● Task statement:
Match on the string "else" in the entries below and return every matching line.

(Saved data entries)
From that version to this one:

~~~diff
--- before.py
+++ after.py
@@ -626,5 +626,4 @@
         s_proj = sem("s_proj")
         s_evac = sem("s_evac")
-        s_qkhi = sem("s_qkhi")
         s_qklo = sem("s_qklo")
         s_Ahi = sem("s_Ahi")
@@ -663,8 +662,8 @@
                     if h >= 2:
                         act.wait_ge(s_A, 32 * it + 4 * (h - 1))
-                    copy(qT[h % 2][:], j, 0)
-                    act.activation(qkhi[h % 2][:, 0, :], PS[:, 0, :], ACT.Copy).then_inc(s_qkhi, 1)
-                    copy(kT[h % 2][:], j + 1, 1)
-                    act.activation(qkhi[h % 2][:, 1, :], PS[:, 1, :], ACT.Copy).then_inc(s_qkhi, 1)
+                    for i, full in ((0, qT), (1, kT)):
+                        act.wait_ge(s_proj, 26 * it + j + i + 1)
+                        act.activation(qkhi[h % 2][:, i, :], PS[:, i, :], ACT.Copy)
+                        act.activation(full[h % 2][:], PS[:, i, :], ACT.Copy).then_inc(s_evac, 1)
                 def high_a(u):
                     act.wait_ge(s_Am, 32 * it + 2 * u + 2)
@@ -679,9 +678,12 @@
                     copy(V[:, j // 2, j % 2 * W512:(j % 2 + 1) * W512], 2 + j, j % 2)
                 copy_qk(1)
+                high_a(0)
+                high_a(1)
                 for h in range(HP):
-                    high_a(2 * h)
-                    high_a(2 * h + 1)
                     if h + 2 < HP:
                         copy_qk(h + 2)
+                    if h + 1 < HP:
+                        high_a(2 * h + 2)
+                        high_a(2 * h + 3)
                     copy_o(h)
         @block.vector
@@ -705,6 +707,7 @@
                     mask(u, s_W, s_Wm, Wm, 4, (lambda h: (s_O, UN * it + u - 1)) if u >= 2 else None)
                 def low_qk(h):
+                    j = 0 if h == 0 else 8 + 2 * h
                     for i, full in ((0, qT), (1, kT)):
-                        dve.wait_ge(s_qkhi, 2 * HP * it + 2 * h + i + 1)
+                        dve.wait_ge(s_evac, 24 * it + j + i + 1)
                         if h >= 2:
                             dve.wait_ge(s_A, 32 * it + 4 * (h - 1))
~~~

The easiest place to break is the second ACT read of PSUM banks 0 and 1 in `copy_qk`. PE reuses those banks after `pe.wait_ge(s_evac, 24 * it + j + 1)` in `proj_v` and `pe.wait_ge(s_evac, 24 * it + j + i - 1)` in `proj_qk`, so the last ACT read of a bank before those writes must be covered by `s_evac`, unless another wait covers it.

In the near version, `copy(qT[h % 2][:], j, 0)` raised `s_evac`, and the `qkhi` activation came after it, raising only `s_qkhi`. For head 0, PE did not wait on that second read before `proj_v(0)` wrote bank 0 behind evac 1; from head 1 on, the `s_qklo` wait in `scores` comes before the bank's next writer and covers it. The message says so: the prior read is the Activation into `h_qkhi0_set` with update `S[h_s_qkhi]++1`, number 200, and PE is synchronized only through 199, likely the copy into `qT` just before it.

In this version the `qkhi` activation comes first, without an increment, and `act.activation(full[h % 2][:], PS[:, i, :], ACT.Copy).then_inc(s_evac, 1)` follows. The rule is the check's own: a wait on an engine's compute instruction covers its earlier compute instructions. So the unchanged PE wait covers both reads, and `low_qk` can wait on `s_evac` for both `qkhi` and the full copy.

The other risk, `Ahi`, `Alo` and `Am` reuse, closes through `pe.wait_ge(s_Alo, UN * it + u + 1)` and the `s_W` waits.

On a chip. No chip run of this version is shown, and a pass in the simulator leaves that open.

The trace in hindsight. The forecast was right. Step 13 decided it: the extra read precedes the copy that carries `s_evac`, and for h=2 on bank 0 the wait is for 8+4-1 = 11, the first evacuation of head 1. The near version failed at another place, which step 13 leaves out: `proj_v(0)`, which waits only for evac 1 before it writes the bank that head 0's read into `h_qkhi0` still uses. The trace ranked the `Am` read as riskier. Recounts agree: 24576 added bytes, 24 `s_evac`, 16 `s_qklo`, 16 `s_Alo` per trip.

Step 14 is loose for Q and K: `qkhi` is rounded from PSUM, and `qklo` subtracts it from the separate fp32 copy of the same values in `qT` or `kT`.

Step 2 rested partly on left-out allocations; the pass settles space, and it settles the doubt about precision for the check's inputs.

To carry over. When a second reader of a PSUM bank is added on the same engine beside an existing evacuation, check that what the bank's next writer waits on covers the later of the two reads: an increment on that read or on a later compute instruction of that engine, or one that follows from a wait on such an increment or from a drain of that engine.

● Result for this exercise:
                     mask(u, s_W, s_Wm, Wm, 4, (lambda h: (s_O, UN * it + u - 1)) if u >= 2 else None)
+                    j = 0 if h == 0 else 8 + 2 * h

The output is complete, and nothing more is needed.